= Route nationale 14 =

Trunk road in France

The Route nationale 14, N14, is a trunk road (nationale) in France between Paris and Rouen, running through Pontoise, Magny-en-Vexin, Saint-Clair-sur-Epte and Fleury-sur-Andelle. Until the 1950s, it was going until Le Havre through Yvetot.

==Route==

===Paris to Pontoise, km 0 to km 32===
The N14 begins at Paris' Porte de Clignancourt (Paris Métro). It heads north and has now been classified the RD14 as it heads through Paris' northern suburbs. The road passes to the west of Saint-Denis. The road crosses the A86 autoroute and meets the banks of the River Seine. The road then turns Northwest to Épinay-sur-Seine where the road becomes the RD14 again where through traffic is directed onto the A15 autoroute. The old N14 is then named Boulevard Charles de Gaulle which becomes the Boulevard du Havre.

Following this, the road runs through various towns in Val d'Oise, such as Pierrelaye, then crosses the River Oise where it enters the city of Pontoise. The D14 continues West where it merges with the A15 autoroute at Osny and becomes the N14 again, leaving Paris and entering le Vexin Français.

===Pontoise to Rouen, km 32 to km 124===
The route followed by the N14 between Pontoise and Rouen is linear. Except at Saint-Clair-sur-Epte where a sharp downward gradient brings the road to the level of the River Epte, it course follows Caesar's Road, or Chaussée Jules César, from beginning to end. After the bypass town of Magny-en-Vexin and Saint-Gervais, the dual-carriageway ends. Then, the only section of dual-carriageway until Rouen is the bypass of Saint-Clair-sur-Epte and Bordeaux-Saint-Clair. The road continues through the Les Thilliers-en-Vexin, Écouis and Fleury-sur-Andelle.

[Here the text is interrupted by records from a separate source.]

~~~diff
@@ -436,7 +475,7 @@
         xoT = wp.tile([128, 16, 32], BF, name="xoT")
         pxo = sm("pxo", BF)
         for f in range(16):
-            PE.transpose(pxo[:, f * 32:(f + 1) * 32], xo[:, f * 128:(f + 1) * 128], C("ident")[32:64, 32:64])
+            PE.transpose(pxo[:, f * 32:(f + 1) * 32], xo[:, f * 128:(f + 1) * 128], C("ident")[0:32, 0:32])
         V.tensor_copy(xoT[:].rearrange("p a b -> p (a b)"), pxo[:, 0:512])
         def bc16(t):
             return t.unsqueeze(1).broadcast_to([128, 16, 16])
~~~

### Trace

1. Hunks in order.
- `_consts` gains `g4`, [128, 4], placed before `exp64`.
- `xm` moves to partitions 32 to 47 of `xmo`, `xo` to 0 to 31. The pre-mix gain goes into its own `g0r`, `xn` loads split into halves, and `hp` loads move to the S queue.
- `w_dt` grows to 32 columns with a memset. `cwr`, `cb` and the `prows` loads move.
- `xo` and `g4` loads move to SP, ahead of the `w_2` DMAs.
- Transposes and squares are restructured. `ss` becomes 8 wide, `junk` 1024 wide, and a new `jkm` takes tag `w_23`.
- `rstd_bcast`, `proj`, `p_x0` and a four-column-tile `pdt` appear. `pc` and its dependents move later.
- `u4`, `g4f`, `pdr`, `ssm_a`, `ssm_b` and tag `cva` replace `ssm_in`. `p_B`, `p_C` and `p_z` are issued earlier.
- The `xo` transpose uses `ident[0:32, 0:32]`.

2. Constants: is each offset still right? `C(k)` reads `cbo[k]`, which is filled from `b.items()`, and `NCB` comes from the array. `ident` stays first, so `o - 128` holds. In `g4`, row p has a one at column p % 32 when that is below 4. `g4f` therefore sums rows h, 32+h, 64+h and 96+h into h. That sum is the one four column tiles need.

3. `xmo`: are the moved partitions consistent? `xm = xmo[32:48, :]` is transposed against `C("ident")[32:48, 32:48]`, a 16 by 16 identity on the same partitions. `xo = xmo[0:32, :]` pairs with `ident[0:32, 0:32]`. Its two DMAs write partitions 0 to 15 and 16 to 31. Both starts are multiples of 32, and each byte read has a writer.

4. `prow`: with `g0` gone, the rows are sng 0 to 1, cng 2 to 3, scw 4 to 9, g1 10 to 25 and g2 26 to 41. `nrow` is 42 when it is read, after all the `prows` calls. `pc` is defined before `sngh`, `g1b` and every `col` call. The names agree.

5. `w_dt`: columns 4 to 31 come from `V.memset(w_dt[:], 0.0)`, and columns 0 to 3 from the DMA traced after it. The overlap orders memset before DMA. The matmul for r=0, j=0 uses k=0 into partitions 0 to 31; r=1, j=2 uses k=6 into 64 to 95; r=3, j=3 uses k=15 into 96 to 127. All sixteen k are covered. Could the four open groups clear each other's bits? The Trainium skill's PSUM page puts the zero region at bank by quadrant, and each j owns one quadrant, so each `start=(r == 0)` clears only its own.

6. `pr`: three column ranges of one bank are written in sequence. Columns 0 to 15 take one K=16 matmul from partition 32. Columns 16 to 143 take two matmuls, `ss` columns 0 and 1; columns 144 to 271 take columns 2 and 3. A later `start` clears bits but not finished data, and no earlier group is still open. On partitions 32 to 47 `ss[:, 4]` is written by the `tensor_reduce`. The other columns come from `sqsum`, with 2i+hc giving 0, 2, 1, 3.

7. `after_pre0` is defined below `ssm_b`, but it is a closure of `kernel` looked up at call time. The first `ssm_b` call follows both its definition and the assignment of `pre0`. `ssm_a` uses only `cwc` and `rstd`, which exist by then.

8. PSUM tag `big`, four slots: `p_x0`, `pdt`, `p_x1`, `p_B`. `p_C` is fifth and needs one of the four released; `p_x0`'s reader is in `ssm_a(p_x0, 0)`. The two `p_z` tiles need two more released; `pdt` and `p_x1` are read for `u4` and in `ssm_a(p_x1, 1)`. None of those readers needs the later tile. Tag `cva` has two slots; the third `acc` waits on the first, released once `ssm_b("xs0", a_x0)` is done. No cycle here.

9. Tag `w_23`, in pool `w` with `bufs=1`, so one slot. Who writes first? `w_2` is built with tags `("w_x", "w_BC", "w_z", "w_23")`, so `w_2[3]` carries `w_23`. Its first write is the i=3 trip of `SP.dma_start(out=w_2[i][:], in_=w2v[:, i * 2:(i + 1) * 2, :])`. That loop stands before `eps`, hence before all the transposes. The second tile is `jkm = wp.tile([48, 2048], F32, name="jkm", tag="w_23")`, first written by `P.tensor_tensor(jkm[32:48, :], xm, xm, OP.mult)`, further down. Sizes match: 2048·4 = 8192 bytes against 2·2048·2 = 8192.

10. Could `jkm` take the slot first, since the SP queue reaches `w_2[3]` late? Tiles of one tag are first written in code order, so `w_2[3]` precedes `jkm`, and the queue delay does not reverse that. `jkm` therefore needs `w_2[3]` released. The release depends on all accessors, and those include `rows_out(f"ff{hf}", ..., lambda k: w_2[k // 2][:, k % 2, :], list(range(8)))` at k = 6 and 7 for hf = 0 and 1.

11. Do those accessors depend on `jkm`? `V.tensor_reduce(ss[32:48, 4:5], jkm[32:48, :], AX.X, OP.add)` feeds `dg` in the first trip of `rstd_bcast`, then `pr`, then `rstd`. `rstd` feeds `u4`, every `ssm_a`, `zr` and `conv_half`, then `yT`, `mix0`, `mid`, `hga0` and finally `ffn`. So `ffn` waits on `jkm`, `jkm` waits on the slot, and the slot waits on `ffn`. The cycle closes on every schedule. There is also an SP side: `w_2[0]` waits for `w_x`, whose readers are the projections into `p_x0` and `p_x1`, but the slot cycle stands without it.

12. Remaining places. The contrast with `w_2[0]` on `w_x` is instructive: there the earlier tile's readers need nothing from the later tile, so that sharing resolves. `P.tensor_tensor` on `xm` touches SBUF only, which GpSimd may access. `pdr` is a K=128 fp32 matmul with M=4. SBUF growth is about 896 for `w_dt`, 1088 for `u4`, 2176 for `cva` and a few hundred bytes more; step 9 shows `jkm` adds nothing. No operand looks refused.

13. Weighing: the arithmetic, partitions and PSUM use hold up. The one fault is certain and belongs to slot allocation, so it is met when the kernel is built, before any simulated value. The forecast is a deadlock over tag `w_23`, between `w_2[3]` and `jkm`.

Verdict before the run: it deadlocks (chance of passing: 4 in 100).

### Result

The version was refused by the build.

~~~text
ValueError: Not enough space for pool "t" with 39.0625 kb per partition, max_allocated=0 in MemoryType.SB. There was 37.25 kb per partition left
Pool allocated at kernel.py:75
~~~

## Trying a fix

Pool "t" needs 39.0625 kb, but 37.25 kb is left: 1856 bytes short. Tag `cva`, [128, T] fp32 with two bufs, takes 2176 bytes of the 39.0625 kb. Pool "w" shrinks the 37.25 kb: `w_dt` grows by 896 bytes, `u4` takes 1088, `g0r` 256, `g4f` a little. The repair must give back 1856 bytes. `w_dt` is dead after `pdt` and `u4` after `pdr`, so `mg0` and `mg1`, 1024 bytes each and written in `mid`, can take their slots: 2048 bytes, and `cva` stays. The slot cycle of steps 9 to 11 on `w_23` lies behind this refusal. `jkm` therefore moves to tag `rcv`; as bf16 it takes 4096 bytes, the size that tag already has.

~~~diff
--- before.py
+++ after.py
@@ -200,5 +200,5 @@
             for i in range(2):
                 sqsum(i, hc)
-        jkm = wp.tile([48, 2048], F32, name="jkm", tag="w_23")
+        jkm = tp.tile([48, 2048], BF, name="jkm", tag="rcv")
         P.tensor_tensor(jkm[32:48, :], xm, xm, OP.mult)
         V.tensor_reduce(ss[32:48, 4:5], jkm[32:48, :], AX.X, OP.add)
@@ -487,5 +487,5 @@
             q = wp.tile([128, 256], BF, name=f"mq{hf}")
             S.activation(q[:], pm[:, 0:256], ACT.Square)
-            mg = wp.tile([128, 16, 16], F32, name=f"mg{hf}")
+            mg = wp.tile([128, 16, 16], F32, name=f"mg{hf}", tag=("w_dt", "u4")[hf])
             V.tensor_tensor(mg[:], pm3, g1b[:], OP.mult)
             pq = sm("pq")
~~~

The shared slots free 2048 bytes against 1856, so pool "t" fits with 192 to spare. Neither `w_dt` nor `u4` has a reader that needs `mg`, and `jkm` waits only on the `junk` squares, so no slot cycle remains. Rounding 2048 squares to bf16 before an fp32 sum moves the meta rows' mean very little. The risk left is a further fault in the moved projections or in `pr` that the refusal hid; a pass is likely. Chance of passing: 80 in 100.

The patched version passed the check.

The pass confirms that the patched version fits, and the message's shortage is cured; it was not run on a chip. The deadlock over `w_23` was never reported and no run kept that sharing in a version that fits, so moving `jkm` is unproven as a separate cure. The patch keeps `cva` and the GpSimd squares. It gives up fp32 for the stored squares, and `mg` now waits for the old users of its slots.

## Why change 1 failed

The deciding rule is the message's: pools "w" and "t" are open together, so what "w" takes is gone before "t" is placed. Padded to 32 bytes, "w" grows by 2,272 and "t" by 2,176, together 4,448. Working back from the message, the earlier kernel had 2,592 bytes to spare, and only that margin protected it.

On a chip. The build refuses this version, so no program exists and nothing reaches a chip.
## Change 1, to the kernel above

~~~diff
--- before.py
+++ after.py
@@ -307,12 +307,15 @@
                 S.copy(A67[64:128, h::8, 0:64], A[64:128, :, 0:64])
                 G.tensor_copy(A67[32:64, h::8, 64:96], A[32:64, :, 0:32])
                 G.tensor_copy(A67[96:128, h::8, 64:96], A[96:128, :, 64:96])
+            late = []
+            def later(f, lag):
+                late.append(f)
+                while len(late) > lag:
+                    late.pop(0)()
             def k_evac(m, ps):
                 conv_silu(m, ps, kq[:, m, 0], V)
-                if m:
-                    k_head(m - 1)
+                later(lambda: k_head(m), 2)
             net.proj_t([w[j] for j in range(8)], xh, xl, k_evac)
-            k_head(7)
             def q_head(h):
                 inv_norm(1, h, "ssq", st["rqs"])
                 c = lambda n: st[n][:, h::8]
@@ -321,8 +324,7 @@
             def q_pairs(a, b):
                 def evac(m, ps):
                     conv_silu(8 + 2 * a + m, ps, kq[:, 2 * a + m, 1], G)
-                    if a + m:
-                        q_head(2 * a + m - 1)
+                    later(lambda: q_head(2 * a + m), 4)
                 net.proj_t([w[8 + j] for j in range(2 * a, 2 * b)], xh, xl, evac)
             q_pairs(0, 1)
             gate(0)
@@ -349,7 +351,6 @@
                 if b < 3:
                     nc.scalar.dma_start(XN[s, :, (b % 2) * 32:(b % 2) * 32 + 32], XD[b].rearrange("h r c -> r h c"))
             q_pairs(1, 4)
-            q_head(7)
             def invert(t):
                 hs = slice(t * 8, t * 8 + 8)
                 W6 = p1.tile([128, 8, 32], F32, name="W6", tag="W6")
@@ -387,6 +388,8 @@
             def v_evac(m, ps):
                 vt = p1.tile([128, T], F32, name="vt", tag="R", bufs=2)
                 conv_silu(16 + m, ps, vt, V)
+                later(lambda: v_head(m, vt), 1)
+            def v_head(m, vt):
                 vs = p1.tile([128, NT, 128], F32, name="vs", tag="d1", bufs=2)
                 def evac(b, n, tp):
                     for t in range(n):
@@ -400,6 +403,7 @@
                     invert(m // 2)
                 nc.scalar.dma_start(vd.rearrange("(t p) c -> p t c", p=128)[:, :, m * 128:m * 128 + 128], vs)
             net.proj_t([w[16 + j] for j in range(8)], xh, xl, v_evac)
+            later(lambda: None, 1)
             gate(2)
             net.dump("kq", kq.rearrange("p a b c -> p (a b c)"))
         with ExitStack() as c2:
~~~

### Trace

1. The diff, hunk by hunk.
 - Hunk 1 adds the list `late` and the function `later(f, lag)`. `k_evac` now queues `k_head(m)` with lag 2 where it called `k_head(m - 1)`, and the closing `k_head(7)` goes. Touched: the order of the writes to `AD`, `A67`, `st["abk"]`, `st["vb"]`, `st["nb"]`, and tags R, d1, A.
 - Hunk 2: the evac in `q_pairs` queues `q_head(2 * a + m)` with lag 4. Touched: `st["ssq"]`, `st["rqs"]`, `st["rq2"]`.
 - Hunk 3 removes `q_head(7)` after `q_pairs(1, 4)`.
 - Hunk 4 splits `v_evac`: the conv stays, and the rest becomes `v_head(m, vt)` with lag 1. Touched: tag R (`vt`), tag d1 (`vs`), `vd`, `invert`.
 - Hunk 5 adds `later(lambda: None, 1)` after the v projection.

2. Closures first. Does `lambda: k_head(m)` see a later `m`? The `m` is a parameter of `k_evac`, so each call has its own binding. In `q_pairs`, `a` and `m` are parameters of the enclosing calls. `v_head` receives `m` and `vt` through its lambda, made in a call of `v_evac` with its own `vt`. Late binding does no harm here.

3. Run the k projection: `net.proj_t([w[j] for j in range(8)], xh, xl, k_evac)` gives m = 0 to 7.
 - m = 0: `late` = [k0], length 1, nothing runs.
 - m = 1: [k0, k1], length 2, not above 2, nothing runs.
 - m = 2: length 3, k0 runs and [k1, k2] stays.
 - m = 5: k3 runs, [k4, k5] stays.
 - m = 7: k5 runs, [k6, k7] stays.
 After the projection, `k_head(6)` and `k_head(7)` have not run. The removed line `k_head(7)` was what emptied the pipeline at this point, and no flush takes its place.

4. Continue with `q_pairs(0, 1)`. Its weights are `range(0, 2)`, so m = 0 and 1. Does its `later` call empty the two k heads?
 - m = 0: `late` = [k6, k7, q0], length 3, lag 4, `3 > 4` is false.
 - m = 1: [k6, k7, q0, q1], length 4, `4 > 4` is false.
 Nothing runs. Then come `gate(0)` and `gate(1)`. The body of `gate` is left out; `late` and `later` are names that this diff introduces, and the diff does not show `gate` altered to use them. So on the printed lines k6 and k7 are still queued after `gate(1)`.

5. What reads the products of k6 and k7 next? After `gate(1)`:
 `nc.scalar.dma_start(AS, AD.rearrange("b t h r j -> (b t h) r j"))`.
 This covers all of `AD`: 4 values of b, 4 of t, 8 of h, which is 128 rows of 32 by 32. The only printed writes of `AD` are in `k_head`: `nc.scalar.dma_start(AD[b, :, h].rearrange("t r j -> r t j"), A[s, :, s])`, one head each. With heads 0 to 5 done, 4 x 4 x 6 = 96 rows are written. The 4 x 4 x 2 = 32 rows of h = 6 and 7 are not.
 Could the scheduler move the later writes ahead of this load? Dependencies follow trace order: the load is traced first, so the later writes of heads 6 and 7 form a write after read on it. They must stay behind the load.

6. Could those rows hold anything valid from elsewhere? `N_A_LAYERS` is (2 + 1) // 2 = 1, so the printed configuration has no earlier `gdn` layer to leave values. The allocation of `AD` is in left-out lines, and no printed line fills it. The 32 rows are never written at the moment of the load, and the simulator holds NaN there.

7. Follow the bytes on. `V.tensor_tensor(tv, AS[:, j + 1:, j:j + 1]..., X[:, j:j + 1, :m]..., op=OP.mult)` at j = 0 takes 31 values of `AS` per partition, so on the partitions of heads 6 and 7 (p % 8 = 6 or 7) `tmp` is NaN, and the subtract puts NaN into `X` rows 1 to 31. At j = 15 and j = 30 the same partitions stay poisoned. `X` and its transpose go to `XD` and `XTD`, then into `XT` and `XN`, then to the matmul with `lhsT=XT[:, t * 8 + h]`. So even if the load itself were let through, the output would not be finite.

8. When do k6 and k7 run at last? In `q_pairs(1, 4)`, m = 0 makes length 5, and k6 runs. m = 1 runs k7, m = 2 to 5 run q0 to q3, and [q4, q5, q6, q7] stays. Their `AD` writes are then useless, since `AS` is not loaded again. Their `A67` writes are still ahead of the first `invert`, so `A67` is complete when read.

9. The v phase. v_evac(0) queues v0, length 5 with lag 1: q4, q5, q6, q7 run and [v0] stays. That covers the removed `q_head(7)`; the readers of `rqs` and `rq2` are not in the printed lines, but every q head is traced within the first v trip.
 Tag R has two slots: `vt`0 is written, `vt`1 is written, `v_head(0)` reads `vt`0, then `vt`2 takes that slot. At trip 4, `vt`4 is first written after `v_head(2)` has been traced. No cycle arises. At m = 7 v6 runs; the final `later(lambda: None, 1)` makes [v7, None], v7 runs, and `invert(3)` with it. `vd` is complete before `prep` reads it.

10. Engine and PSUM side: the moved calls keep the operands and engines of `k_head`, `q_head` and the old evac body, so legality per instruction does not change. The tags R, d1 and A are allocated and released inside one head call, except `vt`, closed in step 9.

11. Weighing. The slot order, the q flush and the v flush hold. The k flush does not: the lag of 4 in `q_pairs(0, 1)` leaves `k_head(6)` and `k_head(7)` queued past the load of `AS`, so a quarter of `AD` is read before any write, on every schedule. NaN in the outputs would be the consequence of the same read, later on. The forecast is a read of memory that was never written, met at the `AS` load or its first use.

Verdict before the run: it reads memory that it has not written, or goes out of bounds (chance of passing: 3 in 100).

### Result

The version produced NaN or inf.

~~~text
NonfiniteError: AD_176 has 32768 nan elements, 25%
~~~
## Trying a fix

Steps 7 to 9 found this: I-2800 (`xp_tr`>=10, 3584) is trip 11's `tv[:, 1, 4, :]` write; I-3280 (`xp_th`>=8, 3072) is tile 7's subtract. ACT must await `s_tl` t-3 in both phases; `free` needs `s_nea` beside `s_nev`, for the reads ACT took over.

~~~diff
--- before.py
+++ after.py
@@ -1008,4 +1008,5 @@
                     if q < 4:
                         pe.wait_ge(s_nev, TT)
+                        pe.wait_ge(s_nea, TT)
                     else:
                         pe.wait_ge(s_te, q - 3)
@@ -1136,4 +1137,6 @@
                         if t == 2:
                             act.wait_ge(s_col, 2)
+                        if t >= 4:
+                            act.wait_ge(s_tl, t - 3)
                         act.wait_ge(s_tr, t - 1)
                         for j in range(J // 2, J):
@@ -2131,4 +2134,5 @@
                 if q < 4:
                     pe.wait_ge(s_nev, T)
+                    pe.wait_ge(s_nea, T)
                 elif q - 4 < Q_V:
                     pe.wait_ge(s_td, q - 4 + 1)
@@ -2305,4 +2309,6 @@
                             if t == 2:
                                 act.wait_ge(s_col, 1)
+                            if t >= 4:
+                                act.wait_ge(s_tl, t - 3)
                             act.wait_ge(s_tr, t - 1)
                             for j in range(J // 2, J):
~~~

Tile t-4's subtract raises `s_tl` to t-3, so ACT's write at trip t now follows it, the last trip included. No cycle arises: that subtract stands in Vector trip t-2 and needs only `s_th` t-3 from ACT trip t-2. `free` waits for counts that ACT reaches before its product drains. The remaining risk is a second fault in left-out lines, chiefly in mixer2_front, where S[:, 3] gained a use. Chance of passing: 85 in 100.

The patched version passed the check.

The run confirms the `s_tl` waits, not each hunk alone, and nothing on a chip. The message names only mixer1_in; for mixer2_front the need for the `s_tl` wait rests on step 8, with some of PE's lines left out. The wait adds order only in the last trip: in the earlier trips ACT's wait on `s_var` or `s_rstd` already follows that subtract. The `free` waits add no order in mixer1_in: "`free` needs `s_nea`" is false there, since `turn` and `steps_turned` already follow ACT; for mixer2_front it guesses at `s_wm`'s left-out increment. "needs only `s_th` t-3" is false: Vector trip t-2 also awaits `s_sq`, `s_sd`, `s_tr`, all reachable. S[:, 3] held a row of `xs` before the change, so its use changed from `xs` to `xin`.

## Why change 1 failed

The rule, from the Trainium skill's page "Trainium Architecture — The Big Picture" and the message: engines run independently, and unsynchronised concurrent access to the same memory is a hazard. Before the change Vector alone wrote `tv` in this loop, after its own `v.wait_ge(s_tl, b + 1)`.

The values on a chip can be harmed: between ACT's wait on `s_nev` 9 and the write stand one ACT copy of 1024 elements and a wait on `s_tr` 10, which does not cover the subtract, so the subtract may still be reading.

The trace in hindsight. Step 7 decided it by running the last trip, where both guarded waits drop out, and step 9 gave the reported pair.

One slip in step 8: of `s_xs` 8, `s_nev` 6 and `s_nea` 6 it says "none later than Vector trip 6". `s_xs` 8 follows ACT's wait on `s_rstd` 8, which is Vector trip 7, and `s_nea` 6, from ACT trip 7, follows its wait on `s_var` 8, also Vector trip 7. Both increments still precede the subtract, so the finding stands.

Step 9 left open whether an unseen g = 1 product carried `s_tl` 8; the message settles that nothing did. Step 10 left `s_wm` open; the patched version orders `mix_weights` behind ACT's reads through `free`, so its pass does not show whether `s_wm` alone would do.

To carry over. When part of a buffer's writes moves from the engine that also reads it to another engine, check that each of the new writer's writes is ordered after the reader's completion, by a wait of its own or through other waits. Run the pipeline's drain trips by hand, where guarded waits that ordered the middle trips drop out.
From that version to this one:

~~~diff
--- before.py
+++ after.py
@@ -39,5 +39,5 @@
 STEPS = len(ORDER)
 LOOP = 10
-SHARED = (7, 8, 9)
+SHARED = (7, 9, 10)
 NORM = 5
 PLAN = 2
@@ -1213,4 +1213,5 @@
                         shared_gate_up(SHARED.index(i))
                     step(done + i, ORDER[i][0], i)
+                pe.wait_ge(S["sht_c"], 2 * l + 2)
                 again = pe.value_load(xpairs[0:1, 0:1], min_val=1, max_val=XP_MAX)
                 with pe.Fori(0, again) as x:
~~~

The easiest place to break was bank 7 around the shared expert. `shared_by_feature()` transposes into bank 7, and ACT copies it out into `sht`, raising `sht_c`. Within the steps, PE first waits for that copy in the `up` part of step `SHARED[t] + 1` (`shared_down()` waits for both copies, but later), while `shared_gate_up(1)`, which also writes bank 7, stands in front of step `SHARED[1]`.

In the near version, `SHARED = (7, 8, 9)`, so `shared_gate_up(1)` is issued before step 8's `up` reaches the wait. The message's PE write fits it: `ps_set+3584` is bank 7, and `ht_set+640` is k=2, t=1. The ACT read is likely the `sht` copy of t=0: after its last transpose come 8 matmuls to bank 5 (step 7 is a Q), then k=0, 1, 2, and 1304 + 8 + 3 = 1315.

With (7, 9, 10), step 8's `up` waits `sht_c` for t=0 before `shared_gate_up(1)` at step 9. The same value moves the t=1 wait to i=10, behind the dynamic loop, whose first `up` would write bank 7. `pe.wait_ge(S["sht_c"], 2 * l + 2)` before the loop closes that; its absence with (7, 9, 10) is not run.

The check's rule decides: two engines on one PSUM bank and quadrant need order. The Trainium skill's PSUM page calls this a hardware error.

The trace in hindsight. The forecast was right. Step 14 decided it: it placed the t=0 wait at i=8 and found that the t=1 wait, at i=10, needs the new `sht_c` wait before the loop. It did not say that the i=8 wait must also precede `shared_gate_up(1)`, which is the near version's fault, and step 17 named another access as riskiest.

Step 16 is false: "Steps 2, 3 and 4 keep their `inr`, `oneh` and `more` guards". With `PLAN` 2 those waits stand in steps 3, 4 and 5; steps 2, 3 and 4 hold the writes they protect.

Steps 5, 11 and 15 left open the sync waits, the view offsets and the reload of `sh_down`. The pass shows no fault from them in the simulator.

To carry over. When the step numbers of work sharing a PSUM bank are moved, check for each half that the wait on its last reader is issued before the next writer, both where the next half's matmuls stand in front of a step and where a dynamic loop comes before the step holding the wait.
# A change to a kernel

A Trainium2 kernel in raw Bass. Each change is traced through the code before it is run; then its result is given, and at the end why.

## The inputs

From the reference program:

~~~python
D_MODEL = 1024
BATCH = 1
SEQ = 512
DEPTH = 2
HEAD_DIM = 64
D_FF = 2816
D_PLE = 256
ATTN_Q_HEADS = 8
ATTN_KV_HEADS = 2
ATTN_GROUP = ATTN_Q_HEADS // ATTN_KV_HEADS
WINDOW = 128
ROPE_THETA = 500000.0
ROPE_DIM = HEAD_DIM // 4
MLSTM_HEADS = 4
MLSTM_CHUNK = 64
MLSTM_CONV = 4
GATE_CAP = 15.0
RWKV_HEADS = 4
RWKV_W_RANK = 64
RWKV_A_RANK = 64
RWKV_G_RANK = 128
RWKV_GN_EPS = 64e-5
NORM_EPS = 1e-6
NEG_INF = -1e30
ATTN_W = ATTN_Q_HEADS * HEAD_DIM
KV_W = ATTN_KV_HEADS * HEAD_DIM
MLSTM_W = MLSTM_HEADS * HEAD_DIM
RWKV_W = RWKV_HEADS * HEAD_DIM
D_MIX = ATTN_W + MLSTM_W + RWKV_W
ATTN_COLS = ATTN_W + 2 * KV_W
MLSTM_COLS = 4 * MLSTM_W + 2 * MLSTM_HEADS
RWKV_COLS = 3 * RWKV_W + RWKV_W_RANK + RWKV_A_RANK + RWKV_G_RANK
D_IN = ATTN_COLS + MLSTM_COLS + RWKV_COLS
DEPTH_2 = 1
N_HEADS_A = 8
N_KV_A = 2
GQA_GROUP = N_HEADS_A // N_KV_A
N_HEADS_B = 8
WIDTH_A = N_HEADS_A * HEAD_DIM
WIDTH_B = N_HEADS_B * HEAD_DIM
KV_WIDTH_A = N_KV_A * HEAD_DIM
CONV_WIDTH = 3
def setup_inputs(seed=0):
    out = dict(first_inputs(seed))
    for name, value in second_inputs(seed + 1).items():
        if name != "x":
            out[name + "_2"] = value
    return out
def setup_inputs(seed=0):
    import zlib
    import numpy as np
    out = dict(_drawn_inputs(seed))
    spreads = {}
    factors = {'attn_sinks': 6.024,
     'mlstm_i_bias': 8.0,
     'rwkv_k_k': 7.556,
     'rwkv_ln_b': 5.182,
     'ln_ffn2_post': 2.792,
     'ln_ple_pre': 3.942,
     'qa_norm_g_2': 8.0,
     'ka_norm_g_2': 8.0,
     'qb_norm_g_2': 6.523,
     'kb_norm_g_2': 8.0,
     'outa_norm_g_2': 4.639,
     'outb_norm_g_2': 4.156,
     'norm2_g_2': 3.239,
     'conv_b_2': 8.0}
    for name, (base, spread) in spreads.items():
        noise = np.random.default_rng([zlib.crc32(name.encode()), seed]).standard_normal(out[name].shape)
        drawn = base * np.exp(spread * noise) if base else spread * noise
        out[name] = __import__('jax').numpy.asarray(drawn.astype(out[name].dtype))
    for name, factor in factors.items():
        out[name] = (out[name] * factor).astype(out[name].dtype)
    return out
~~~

The road continues West and re-enters the Seine valley as it approaches the capital of Normandy, Rouen. Rouen is on the junction of the A28 autoroute (Abbeville to Le Mans) and Route nationale 15 (Bonnières-sur-Seine to Le Havre). The section Rouen - Yvetot - Le Havre of the Route nationale 15 is the former itinerary of the RN 14.

==History==
The road follows the course of the Roman road La Chaussée Jules César linking Paris to Normandy.